Referents and Reverberations

This is the section where I talk about books this book reminded me of, whether they came before (referents) or after (reverberations). 

There were two things that this book really reminded me of: 

(1) Proust - The way Proust writes about love, especially unrequited, or jilted love, felt so familiar as I was reading these descriptions of Felix and Nora and Jenny's love for Robin, and their feeling that something absolutely life-alteringly bad would happen if they didn't pursue it, even at their own peril. Here's one of Proust's lines as a reminder: 

And this malady which Swann's love had become had so proliferated, was so closely interwoven with all his habits, with all his actions, with his thoughts, his health, his sleep, his life, even with what he hoped for after his death, was so utterly inseparable from him, that it would have been impossible to eradicate it without almost entirely destroying him; as surgeons say, his love was no longer operable.

Also, the way Barnes described music was very reminiscent of/made me nostalgic for the way Proust writes about classical music.  

(2) The Hours, by Michael Cunningham, particularly the Virginia Woolf narrative - something about the way that Robin was simultaneously desperately desired by her partners but also kind unable to be fixed in place or time felt very reminiscent of Woolf's wanderings and unwillingness/inability to stay moored to her husband. 

Lines I Liked (this is a trimmed down version, because there were so many!)

  • Hedvig had liked things in twos and threes.
  • She seemed to be expecting a bird. I love this line so much. What does it mean to be expecting a bird? I love it. 
  • He moved with a humble hysteria. Mm. This line is just so fantastic.
  • The last muscle of aristocracy is madness. Again. So great.
  • Her thoughts were in themselves a form of locomotion.
  • The darkness is the closet in which your lover roosts her heart. This was really in contention for the title, but ultimately I felt like the title captured Robin's intensity better.
  • An image is a stop the mind makes between uncertainties.
  • Bend down the tree of knowledge and you'll unroost a strange bird.
  • Do you think there is no lament in this world but your own? Again, could be a whole novel!
  • If you don't want to suffer you should tear yourself apart. God, so eloquent. 
I'll leave you with a few of my favorite lines, describing some of Robin's intense attachments. 

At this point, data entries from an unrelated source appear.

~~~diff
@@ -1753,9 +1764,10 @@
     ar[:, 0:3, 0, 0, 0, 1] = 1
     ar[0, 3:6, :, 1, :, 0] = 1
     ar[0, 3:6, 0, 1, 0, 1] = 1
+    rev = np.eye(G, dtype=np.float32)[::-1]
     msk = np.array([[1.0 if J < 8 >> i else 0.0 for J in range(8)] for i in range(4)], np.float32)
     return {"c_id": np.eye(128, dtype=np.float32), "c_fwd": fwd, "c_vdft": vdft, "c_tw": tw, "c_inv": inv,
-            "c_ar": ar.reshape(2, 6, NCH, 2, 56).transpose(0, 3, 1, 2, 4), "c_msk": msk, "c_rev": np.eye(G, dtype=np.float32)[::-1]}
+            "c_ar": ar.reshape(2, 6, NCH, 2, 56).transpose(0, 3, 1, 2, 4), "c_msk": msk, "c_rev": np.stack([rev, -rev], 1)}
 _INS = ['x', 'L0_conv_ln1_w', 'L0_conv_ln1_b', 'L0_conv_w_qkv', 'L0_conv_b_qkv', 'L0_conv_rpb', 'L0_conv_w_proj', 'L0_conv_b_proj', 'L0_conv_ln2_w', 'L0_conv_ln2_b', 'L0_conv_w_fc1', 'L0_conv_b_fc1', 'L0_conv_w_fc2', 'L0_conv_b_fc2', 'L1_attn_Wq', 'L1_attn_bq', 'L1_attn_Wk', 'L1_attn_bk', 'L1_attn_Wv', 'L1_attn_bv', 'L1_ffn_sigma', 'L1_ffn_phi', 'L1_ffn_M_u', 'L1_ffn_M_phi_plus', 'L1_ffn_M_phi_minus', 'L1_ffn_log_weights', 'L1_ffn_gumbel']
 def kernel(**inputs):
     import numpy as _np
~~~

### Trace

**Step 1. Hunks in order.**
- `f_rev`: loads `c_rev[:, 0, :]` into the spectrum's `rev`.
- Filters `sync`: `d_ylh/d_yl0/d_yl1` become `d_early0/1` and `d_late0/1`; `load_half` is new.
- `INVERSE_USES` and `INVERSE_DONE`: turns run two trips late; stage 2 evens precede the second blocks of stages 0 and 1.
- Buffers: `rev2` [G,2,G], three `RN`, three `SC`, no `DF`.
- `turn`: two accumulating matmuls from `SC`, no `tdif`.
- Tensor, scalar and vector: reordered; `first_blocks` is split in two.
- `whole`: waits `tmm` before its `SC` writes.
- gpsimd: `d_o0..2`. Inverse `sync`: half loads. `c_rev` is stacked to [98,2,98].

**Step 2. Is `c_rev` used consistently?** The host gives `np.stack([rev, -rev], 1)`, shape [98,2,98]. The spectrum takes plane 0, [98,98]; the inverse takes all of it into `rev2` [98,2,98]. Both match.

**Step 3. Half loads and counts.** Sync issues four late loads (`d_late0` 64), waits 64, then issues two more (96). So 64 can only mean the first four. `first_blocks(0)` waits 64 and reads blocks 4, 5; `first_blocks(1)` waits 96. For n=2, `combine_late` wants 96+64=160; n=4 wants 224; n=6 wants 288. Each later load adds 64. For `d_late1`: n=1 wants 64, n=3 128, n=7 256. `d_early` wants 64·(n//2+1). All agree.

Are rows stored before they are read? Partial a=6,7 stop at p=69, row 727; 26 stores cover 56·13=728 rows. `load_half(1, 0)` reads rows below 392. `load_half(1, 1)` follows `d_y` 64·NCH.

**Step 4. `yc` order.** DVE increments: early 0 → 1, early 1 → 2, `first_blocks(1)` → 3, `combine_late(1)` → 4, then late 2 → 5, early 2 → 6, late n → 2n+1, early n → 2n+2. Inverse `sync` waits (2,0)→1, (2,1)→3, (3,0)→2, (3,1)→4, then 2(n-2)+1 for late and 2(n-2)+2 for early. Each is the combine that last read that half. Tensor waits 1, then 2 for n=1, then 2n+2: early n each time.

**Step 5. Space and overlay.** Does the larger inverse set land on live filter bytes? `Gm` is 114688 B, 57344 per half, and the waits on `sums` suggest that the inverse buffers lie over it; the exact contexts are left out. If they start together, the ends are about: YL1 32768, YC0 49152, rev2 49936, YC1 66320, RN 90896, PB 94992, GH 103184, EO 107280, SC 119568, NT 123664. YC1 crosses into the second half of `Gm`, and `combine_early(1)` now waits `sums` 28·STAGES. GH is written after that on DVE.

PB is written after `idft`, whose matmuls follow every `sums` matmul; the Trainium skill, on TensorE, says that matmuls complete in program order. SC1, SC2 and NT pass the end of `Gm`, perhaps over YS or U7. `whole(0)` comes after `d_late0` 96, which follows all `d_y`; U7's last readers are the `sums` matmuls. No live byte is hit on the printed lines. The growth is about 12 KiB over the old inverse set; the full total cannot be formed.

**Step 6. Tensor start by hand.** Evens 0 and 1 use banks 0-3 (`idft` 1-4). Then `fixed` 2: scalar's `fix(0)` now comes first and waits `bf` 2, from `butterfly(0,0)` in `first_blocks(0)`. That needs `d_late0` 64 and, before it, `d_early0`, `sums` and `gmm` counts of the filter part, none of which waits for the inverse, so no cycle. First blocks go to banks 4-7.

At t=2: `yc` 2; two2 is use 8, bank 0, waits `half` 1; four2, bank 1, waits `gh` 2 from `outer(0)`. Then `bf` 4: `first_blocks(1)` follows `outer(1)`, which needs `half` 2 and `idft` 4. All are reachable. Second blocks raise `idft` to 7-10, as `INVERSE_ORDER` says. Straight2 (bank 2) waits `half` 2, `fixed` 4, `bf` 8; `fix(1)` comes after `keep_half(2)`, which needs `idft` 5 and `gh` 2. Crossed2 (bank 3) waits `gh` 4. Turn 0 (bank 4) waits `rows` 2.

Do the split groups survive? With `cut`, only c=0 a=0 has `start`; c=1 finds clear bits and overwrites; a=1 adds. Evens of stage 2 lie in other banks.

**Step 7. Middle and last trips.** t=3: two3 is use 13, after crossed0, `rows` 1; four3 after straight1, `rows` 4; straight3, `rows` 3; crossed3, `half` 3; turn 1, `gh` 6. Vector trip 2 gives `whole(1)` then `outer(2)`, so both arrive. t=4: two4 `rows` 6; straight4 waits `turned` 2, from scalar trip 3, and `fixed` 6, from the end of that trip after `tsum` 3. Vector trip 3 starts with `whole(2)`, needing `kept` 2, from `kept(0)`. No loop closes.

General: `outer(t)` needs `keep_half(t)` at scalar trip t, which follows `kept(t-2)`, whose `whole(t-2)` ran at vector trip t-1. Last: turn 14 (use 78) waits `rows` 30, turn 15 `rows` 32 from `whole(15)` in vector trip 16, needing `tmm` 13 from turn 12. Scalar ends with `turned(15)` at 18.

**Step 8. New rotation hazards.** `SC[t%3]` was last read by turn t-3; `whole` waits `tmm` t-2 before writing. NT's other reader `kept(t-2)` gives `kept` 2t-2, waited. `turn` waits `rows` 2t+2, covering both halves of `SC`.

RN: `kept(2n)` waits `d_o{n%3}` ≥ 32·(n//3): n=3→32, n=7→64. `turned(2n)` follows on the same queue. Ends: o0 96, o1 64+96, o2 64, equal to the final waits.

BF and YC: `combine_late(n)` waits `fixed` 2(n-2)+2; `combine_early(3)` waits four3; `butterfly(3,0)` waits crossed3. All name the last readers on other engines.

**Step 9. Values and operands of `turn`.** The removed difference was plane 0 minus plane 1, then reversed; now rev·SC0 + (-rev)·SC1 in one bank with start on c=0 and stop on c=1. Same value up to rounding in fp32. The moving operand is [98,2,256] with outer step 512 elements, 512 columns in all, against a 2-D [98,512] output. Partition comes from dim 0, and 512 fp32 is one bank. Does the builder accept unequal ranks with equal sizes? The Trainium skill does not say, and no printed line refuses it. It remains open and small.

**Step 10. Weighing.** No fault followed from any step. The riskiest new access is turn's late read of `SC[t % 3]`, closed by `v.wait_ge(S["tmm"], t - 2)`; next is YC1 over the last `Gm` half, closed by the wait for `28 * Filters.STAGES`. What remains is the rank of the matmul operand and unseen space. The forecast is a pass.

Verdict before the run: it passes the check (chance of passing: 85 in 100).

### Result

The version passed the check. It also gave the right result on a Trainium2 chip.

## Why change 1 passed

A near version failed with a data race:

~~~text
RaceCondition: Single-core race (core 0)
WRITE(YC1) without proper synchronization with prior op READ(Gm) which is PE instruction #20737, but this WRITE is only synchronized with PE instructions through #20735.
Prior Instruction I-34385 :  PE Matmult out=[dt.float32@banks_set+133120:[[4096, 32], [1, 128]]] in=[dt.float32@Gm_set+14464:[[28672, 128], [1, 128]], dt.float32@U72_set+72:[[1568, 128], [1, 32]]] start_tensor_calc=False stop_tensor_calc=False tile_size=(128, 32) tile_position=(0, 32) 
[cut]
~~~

They were so 'haunted' of each other that separation was impossible.

The louder she cried out the farther away went the floor below, as if Robin and she, in their extremity, were a pair of opera glasses turned to the wrong end, diminishing in their painful love; a speed that ran away with the two ends of the building, stretching her apart.

With hope that you experience love, but perhaps never a love so passionately painful as that of falling in love with Robin Vote, I'll leave you to return to the rest of your day! Keep passing the open windows, keep safe, and keep reading! I'm on to Middlesex.